REQUIRED ACTION: Starting at the line that contains "14. Weighing: no", restate each line word for word through the final line of the data, keeping both ends.

[Records from a data collection]
-- Opening Marker --
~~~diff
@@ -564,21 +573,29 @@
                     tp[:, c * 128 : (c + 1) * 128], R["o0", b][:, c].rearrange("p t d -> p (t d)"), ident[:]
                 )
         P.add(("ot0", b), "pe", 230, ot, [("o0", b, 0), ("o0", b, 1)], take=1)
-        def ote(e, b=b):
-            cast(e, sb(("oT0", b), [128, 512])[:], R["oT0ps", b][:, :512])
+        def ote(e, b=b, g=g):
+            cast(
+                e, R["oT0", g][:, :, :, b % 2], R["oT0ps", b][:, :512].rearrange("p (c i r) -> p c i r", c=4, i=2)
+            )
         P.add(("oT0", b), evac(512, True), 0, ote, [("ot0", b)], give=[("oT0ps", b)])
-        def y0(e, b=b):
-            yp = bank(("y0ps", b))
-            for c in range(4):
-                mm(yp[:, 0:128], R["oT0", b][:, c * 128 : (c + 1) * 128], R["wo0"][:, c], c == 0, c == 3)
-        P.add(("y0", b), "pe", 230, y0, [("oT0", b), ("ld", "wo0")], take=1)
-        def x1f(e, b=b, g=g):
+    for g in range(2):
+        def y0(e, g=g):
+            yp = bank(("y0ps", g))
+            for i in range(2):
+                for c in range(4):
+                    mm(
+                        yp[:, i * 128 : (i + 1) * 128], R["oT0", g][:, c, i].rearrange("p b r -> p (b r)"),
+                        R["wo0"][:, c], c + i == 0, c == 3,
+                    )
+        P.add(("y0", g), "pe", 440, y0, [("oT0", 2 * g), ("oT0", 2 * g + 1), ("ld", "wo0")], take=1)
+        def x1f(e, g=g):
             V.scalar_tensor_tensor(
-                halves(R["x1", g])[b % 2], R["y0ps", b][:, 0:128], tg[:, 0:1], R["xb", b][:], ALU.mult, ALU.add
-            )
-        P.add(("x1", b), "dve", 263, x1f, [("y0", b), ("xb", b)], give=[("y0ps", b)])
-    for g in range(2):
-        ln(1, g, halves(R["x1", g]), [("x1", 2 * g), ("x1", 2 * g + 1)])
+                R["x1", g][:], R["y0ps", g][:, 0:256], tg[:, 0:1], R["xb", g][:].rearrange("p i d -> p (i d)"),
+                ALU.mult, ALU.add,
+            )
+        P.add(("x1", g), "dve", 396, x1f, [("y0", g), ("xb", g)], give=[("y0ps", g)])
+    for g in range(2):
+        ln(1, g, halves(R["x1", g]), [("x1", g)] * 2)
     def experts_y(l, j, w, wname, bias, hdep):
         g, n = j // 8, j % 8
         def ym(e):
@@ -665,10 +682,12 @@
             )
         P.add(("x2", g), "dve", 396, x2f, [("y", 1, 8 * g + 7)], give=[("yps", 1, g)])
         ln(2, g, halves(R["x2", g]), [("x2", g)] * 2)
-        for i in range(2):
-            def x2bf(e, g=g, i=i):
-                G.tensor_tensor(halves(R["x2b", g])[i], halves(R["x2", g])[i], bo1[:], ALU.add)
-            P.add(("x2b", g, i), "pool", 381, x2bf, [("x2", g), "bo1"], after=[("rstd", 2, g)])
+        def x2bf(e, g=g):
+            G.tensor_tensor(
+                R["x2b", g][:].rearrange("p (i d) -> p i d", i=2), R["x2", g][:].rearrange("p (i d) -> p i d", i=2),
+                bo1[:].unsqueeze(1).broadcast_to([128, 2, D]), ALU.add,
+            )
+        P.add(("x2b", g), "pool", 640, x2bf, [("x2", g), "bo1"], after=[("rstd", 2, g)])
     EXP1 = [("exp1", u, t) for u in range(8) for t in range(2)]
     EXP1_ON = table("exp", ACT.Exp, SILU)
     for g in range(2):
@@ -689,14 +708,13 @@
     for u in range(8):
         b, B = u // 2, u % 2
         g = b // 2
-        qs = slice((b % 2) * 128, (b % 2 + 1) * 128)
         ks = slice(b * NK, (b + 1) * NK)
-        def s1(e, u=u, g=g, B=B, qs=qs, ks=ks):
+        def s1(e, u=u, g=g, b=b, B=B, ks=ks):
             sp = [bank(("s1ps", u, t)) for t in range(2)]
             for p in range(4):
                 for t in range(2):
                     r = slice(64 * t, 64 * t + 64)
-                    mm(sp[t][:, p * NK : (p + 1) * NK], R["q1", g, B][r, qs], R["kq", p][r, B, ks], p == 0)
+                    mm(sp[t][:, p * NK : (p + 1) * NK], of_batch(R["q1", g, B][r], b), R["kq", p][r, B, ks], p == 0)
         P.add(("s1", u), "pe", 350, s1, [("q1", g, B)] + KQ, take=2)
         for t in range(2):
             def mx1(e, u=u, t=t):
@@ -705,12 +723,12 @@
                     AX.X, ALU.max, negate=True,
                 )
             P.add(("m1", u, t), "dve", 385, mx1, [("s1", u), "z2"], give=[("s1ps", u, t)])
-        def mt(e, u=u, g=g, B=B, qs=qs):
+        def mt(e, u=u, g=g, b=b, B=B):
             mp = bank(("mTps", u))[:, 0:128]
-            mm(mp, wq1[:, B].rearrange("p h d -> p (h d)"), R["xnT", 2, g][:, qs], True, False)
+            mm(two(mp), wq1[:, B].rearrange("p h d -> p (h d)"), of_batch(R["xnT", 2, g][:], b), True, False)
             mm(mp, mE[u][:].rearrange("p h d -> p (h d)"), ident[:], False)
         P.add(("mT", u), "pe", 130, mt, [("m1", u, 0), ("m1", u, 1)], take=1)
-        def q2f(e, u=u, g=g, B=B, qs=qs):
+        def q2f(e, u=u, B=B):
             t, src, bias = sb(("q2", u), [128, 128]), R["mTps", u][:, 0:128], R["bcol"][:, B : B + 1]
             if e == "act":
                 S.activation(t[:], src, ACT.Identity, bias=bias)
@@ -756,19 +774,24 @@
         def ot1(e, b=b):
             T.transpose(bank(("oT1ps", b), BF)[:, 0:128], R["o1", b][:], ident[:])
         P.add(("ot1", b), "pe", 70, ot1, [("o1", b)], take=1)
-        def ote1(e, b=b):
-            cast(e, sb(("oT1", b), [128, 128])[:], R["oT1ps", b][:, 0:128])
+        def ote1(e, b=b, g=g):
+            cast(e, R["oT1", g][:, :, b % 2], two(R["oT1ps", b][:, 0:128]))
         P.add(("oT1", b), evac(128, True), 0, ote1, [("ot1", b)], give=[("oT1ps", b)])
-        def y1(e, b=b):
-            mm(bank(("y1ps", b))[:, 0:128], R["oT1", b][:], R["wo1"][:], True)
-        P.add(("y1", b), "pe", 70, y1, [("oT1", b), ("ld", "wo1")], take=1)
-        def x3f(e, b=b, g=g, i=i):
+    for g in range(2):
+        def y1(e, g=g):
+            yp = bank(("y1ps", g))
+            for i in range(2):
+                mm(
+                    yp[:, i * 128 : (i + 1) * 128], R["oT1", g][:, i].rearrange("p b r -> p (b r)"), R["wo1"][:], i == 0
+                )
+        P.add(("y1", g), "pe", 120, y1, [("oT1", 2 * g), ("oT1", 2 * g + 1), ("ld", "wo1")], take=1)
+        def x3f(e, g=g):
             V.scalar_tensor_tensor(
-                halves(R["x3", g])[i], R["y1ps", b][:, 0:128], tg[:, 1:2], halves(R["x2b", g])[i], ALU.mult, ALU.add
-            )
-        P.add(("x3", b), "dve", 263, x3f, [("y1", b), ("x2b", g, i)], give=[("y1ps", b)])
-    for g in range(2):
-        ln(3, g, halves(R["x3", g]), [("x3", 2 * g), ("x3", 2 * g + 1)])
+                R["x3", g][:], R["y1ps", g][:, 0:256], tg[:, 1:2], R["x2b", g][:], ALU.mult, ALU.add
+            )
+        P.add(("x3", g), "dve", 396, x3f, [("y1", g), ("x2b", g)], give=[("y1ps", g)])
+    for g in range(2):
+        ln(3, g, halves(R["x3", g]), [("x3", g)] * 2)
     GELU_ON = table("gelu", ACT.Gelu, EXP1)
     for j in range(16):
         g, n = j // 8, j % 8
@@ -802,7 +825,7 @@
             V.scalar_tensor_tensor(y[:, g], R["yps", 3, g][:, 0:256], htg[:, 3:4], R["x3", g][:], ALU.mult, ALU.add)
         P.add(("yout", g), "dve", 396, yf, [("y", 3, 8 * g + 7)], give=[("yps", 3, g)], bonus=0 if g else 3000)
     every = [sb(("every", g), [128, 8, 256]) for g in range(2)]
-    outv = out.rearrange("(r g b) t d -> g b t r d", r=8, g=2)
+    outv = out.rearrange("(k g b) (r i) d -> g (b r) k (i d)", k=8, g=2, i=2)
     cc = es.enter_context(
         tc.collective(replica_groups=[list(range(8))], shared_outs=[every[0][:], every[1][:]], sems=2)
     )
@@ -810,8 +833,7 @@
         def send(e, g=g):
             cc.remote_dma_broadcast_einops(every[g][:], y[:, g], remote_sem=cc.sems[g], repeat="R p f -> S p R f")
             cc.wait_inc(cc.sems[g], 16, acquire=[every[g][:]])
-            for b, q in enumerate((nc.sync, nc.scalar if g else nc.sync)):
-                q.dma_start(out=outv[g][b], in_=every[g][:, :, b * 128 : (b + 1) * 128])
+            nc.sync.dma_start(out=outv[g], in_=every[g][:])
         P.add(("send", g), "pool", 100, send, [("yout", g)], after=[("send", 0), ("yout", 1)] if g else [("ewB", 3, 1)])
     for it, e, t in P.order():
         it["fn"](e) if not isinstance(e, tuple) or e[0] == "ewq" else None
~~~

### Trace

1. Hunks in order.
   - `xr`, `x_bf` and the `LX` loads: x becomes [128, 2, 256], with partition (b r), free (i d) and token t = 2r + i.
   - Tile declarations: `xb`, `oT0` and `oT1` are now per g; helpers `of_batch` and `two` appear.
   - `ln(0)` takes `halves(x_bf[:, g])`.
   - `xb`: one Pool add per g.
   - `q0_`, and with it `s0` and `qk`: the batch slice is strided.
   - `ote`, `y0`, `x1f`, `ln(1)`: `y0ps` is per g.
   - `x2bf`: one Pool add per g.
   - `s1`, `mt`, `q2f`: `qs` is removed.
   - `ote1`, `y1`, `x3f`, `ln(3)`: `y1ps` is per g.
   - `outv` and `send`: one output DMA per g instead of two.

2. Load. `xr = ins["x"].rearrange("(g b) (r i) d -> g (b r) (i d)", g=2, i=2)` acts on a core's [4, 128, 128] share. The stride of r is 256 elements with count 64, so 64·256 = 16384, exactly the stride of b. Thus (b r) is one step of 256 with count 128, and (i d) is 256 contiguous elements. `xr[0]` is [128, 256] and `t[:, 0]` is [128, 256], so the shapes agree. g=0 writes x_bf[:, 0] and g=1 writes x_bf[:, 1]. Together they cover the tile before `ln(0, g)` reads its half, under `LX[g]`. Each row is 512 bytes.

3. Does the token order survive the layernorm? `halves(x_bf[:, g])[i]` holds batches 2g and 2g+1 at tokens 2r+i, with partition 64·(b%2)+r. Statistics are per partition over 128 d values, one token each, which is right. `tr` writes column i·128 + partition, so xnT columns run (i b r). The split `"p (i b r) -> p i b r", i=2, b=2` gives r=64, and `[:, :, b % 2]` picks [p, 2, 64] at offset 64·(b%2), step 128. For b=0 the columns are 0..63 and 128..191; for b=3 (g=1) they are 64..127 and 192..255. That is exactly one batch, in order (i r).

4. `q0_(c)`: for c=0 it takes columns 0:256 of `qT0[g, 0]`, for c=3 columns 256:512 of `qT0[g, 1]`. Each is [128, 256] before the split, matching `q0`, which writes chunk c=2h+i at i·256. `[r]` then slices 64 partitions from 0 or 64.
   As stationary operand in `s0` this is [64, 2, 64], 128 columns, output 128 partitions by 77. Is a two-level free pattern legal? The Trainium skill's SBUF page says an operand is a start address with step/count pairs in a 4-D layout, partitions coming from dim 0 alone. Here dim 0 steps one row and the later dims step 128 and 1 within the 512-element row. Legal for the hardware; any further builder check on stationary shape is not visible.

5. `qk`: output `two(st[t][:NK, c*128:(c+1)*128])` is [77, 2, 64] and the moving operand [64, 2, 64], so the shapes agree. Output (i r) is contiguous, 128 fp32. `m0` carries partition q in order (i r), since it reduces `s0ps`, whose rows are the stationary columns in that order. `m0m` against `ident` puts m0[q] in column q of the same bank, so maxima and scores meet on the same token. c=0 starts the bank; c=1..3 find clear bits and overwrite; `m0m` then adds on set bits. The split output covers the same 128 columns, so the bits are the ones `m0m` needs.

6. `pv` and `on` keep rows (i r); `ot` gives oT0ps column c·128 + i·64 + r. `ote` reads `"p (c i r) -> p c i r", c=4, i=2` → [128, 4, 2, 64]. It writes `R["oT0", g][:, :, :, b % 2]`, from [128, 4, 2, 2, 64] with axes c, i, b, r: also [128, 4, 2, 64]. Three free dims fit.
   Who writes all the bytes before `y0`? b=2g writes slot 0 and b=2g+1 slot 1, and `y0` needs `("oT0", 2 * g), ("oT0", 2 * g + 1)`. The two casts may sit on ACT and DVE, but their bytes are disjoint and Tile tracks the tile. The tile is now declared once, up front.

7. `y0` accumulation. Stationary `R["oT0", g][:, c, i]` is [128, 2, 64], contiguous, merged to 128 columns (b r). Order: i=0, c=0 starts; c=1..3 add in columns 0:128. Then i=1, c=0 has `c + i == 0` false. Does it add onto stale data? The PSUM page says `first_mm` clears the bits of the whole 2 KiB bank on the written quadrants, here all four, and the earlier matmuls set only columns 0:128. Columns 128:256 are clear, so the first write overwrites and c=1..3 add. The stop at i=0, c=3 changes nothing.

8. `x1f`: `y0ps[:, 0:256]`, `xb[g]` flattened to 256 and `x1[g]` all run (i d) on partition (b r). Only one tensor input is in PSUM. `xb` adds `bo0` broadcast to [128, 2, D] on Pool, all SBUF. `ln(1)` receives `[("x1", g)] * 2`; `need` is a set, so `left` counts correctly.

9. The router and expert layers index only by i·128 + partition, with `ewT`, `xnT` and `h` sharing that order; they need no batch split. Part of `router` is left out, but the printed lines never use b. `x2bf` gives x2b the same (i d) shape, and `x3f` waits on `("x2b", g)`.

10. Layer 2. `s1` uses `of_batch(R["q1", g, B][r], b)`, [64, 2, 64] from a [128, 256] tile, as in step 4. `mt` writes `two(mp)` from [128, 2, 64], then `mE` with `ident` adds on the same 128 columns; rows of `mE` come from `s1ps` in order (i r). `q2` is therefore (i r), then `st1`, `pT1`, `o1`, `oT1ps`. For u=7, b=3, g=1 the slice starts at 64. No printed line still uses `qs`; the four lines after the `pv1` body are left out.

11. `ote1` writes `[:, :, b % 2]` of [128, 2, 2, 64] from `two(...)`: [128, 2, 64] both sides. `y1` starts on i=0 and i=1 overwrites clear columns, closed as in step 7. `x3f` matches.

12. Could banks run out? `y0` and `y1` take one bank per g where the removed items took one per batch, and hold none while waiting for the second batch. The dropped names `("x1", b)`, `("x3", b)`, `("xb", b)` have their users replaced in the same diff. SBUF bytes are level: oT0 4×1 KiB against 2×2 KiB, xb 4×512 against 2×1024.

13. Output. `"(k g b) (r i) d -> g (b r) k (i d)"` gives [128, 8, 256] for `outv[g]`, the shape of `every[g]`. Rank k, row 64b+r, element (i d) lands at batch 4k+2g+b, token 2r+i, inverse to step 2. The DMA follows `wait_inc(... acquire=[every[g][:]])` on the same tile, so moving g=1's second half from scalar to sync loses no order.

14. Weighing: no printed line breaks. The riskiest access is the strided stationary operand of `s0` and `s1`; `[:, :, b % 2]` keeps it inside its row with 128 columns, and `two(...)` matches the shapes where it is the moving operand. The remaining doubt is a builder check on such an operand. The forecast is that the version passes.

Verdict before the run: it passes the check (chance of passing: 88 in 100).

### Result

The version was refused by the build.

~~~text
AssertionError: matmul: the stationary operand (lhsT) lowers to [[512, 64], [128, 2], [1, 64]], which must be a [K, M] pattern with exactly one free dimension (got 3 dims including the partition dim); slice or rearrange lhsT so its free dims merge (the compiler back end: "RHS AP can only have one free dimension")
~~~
-- Closing Marker --
THE ANSWER:
14. Weighing: no printed line breaks. The riskiest access is the strided stationary operand of `s0` and `s1`; `[:, :, b % 2]` keeps it inside its row with 128 columns, and `two(...)` matches the shapes where it is the moving operand. The remaining doubt is a builder check on such an operand. The forecast is that the version passes.

Verdict before the run: it passes the check (chance of passing: 88 in 100).

### Result

The version was refused by the build.

~~~text
AssertionError: matmul: the stationary operand (lhsT) lowers to [[512, 64], [128, 2], [1, 64]], which must be a [K, M] pattern with exactly one free dimension (got 3 dims including the partition dim); slice or rearrange lhsT so its free dims merge (the compiler back end: "RHS AP can only have one free dimension")
~~~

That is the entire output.